## INSTRUCTIONS TO FOLLOW
From the first entry to the last, transcribe everything exactly.

## AVAILABLE DATA
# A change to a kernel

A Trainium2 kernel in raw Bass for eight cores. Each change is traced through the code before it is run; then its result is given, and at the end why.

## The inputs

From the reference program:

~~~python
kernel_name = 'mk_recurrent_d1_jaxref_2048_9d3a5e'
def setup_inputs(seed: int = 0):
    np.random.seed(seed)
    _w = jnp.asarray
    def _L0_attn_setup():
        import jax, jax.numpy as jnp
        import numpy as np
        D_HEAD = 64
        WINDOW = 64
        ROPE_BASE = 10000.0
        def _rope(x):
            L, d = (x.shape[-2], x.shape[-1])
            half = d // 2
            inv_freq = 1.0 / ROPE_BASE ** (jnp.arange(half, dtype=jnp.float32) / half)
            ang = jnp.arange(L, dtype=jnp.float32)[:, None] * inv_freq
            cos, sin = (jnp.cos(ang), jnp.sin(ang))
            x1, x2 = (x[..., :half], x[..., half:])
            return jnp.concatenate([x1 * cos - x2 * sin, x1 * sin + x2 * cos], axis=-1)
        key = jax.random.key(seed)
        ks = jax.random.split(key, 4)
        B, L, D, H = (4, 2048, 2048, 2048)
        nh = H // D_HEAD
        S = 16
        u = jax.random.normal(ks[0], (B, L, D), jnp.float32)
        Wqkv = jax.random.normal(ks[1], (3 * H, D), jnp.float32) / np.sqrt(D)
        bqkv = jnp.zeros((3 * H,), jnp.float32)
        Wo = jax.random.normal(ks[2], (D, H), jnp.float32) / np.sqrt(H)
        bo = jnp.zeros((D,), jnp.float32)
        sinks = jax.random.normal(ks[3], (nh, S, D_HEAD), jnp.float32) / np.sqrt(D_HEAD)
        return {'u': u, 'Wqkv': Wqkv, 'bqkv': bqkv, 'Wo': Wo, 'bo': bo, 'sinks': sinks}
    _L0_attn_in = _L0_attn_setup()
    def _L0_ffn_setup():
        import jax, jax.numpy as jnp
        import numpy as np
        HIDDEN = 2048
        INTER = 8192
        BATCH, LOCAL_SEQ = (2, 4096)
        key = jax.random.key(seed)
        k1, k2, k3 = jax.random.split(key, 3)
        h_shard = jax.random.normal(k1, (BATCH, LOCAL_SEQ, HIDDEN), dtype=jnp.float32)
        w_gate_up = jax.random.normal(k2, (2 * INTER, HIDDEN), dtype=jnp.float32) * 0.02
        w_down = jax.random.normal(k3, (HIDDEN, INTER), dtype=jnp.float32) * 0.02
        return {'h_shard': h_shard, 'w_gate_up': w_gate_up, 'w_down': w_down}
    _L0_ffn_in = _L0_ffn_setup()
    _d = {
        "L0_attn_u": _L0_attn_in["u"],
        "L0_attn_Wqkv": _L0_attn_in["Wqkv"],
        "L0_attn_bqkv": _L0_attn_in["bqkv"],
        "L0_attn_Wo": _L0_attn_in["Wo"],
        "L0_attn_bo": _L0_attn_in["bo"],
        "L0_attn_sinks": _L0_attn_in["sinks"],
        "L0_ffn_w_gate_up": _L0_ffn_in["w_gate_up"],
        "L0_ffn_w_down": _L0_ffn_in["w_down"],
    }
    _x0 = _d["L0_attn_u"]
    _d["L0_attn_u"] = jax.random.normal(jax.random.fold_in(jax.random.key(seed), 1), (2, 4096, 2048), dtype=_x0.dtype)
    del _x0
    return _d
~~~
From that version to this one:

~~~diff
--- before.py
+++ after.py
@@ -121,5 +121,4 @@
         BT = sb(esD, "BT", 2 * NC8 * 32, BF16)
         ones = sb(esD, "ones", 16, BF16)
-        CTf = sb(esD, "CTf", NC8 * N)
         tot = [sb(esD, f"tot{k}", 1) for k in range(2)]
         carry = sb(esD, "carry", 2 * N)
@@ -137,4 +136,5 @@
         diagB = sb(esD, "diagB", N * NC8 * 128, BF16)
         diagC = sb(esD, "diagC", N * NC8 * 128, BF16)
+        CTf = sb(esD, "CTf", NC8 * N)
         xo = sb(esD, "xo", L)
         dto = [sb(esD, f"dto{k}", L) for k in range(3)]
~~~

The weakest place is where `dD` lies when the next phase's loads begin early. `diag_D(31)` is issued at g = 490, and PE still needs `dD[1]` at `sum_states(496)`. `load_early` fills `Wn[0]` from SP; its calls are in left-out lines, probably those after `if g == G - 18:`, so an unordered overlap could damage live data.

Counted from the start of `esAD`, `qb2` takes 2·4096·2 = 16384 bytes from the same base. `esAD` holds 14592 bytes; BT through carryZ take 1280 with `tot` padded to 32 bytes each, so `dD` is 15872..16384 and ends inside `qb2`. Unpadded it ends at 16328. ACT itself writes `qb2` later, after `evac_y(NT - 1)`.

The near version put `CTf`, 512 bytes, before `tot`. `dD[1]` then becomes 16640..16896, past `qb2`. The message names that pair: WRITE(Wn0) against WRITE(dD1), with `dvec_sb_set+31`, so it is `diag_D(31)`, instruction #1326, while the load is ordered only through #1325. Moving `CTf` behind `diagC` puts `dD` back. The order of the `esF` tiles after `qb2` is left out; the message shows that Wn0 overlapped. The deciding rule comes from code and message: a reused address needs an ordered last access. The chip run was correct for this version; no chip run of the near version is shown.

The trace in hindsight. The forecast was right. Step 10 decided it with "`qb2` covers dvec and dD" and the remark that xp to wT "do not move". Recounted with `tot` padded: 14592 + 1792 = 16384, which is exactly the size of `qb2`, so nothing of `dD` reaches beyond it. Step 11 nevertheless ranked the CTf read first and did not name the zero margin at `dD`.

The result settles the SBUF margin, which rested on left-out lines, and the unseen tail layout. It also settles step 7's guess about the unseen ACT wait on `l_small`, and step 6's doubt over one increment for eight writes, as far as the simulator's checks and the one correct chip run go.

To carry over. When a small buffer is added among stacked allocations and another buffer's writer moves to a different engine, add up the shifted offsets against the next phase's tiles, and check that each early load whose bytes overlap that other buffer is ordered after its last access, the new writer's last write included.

## EXPECTED ANSWER
# A change to a kernel

A Trainium2 kernel in raw Bass for eight cores. Each change is traced through the code before it is run; then its result is given, and at the end why.

## The inputs

From the reference program:

~~~python
kernel_name = 'mk_recurrent_d1_jaxref_2048_9d3a5e'
def setup_inputs(seed: int = 0):
    np.random.seed(seed)
    _w = jnp.asarray
    def _L0_attn_setup():
        import jax, jax.numpy as jnp
        import numpy as np
        D_HEAD = 64
        WINDOW = 64
        ROPE_BASE = 10000.0
        def _rope(x):
            L, d = (x.shape[-2], x.shape[-1])
            half = d // 2
            inv_freq = 1.0 / ROPE_BASE ** (jnp.arange(half, dtype=jnp.float32) / half)
            ang = jnp.arange(L, dtype=jnp.float32)[:, None] * inv_freq
            cos, sin = (jnp.cos(ang), jnp.sin(ang))
            x1, x2 = (x[..., :half], x[..., half:])
            return jnp.concatenate([x1 * cos - x2 * sin, x1 * sin + x2 * cos], axis=-1)
        key = jax.random.key(seed)
        ks = jax.random.split(key, 4)
        B, L, D, H = (4, 2048, 2048, 2048)
        nh = H // D_HEAD
        S = 16
        u = jax.random.normal(ks[0], (B, L, D), jnp.float32)
        Wqkv = jax.random.normal(ks[1], (3 * H, D), jnp.float32) / np.sqrt(D)
        bqkv = jnp.zeros((3 * H,), jnp.float32)
        Wo = jax.random.normal(ks[2], (D, H), jnp.float32) / np.sqrt(H)
        bo = jnp.zeros((D,), jnp.float32)
        sinks = jax.random.normal(ks[3], (nh, S, D_HEAD), jnp.float32) / np.sqrt(D_HEAD)
        return {'u': u, 'Wqkv': Wqkv, 'bqkv': bqkv, 'Wo': Wo, 'bo': bo, 'sinks': sinks}
    _L0_attn_in = _L0_attn_setup()
    def _L0_ffn_setup():
        import jax, jax.numpy as jnp
        import numpy as np
        HIDDEN = 2048
        INTER = 8192
        BATCH, LOCAL_SEQ = (2, 4096)
        key = jax.random.key(seed)
        k1, k2, k3 = jax.random.split(key, 3)
        h_shard = jax.random.normal(k1, (BATCH, LOCAL_SEQ, HIDDEN), dtype=jnp.float32)
        w_gate_up = jax.random.normal(k2, (2 * INTER, HIDDEN), dtype=jnp.float32) * 0.02
        w_down = jax.random.normal(k3, (HIDDEN, INTER), dtype=jnp.float32) * 0.02
        return {'h_shard': h_shard, 'w_gate_up': w_gate_up, 'w_down': w_down}
    _L0_ffn_in = _L0_ffn_setup()
    _d = {
        "L0_attn_u": _L0_attn_in["u"],
        "L0_attn_Wqkv": _L0_attn_in["Wqkv"],
        "L0_attn_bqkv": _L0_attn_in["bqkv"],
        "L0_attn_Wo": _L0_attn_in["Wo"],
        "L0_attn_bo": _L0_attn_in["bo"],
        "L0_attn_sinks": _L0_attn_in["sinks"],
        "L0_ffn_w_gate_up": _L0_ffn_in["w_gate_up"],
        "L0_ffn_w_down": _L0_ffn_in["w_down"],
    }
    _x0 = _d["L0_attn_u"]
    _d["L0_attn_u"] = jax.random.normal(jax.random.fold_in(jax.random.key(seed), 1), (2, 4096, 2048), dtype=_x0.dtype)
    del _x0
    return _d
~~~
From that version to this one:

~~~diff
--- before.py
+++ after.py
@@ -121,5 +121,4 @@
         BT = sb(esD, "BT", 2 * NC8 * 32, BF16)
         ones = sb(esD, "ones", 16, BF16)
-        CTf = sb(esD, "CTf", NC8 * N)
         tot = [sb(esD, f"tot{k}", 1) for k in range(2)]
         carry = sb(esD, "carry", 2 * N)
@@ -137,4 +136,5 @@
         diagB = sb(esD, "diagB", N * NC8 * 128, BF16)
         diagC = sb(esD, "diagC", N * NC8 * 128, BF16)
+        CTf = sb(esD, "CTf", NC8 * N)
         xo = sb(esD, "xo", L)
         dto = [sb(esD, f"dto{k}", L) for k in range(3)]
~~~

The weakest place is where `dD` lies when the next phase's loads begin early. `diag_D(31)` is issued at g = 490, and PE still needs `dD[1]` at `sum_states(496)`. `load_early` fills `Wn[0]` from SP; its calls are in left-out lines, probably those after `if g == G - 18:`, so an unordered overlap could damage live data.

Counted from the start of `esAD`, `qb2` takes 2·4096·2 = 16384 bytes from the same base. `esAD` holds 14592 bytes; BT through carryZ take 1280 with `tot` padded to 32 bytes each, so `dD` is 15872..16384 and ends inside `qb2`. Unpadded it ends at 16328. ACT itself writes `qb2` later, after `evac_y(NT - 1)`.

The near version put `CTf`, 512 bytes, before `tot`. `dD[1]` then becomes 16640..16896, past `qb2`. The message names that pair: WRITE(Wn0) against WRITE(dD1), with `dvec_sb_set+31`, so it is `diag_D(31)`, instruction #1326, while the load is ordered only through #1325. Moving `CTf` behind `diagC` puts `dD` back. The order of the `esF` tiles after `qb2` is left out; the message shows that Wn0 overlapped. The deciding rule comes from code and message: a reused address needs an ordered last access. The chip run was correct for this version; no chip run of the near version is shown.

The trace in hindsight. The forecast was right. Step 10 decided it with "`qb2` covers dvec and dD" and the remark that xp to wT "do not move". Recounted with `tot` padded: 14592 + 1792 = 16384, which is exactly the size of `qb2`, so nothing of `dD` reaches beyond it. Step 11 nevertheless ranked the CTf read first and did not name the zero margin at `dD`.

The result settles the SBUF margin, which rested on left-out lines, and the unseen tail layout. It also settles step 7's guess about the unseen ACT wait on `l_small`, and step 6's doubt over one increment for eight writes, as far as the simulator's checks and the one correct chip run go.

To carry over. When a small buffer is added among stacked allocations and another buffer's writer moves to a different engine, add up the shifted offsets against the next phase's tiles, and check that each early load whose bytes overlap that other buffer is ordered after its last access, the new writer's last write included.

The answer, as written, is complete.